Une cafetière sur une table dans une pièce où des mannequins de bois attendent l'essayage, une école où l'instituteur remplaçant fait lire les élèves, des arbres dont les troncs parallèles se reflètent dans une mare forment un premier ensemble, des « visions réfléchies ».

Trois promeneurs font le tour d'une île mais ne peuvent ensuite franchir le gué quand la mer monte : c'est « le chemin du retour ».

Longeant la falaise, trois enfants marchent sur le sable : c'est « la plage ». Les oiseaux s'envolent à chaque fois que le trio se rapproche un peu trop.

Un acteur en cours de répétition tourne le dos à la salle, c'est « la scène ».

Quelques personnes dans un escalier mécanique, puis dans un souterrain scandé d'affiches publicitaires, toujours les mêmes, et enfin devant le portillon fermé de la station du métro forment « Dans les couloirs du métropolitain ».

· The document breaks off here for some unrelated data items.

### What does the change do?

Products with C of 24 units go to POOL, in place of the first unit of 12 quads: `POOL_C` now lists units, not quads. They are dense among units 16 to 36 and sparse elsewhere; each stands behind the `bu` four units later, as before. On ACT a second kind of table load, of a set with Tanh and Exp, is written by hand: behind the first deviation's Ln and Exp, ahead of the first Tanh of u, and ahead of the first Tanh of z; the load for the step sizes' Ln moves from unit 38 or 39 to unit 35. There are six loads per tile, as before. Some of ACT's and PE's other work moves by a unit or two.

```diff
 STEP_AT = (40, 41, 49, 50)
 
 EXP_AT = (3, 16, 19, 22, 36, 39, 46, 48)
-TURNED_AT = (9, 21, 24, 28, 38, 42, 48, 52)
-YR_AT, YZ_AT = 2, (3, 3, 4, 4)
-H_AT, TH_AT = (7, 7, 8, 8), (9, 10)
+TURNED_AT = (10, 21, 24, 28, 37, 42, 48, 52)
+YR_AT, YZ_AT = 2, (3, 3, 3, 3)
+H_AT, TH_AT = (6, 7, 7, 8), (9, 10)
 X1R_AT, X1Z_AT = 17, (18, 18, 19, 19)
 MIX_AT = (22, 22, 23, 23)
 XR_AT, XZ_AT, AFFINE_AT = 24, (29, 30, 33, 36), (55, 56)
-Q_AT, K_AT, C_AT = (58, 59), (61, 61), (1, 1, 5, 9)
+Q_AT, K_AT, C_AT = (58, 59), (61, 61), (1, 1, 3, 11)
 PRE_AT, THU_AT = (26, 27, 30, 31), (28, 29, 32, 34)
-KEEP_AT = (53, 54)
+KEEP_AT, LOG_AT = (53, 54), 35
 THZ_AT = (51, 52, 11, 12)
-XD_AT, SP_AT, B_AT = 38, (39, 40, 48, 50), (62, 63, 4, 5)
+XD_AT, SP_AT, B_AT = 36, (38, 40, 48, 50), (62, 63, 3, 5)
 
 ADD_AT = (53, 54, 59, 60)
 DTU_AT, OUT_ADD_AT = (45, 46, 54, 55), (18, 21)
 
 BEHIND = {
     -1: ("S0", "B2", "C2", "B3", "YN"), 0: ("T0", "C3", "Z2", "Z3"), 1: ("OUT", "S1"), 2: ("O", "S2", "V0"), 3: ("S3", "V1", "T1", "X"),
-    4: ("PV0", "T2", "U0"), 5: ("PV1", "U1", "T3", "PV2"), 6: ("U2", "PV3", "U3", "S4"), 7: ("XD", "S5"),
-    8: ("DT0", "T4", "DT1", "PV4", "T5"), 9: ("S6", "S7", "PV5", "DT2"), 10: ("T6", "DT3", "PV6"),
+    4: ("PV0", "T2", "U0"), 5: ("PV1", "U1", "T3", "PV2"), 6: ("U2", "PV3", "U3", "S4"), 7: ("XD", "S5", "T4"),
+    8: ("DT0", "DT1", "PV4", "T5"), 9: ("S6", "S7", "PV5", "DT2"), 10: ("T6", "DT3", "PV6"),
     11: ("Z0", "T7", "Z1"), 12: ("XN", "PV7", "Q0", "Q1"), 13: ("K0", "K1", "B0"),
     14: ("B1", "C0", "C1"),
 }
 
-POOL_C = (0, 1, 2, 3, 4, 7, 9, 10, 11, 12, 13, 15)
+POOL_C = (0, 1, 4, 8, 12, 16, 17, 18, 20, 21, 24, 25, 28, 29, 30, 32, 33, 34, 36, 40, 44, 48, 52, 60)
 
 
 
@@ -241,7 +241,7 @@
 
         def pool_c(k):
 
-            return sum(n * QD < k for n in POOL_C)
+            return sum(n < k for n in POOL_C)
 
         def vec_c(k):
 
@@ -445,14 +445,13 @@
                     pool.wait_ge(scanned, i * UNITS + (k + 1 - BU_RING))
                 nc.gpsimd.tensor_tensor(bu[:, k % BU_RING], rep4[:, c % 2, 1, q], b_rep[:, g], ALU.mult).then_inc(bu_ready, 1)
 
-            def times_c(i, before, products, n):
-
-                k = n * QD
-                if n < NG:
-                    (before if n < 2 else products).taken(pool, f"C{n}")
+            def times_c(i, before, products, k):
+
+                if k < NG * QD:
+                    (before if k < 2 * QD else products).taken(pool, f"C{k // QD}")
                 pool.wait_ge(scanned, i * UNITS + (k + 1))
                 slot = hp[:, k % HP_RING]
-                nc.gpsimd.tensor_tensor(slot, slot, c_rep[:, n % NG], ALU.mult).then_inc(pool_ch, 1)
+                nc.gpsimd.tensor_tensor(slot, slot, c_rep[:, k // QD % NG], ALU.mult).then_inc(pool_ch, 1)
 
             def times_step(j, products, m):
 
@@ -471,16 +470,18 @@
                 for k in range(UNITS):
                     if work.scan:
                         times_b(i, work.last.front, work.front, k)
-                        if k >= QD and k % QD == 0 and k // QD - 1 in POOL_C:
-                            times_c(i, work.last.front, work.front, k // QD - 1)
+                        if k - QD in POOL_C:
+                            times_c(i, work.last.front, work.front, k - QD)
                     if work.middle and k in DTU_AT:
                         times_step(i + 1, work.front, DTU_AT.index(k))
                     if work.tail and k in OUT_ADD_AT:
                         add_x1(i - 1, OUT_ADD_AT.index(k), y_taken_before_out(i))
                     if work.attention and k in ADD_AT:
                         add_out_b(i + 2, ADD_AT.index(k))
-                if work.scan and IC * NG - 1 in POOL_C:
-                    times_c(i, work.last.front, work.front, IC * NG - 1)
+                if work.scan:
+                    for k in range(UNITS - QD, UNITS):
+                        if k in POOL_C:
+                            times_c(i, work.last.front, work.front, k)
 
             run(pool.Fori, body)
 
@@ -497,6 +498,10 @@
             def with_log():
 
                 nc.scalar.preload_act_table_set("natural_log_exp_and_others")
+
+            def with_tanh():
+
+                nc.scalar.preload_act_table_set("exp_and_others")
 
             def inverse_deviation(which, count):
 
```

Par contraste avec ces images réalistes et quotidiennes, « la chambre secrète » offre la vision onirique d'une beauté nue et enchaînée que l'on vient de sacrifier dans un salle voutée, tandis que l'assassin s'échappe par l'escalier en colimaçon.

Ces « Instantanés », écrits de 1954 à 1962, illustrent assez bien les obsessions de l'auteur pour les miroirs, les reflets, les répétitions, les descriptions lentes de mouvements, la géométrie et enfin l'érotisme.

Alain Robbe-Grillet. Instantanés. Editions de Minuit, 1962, 109 pages.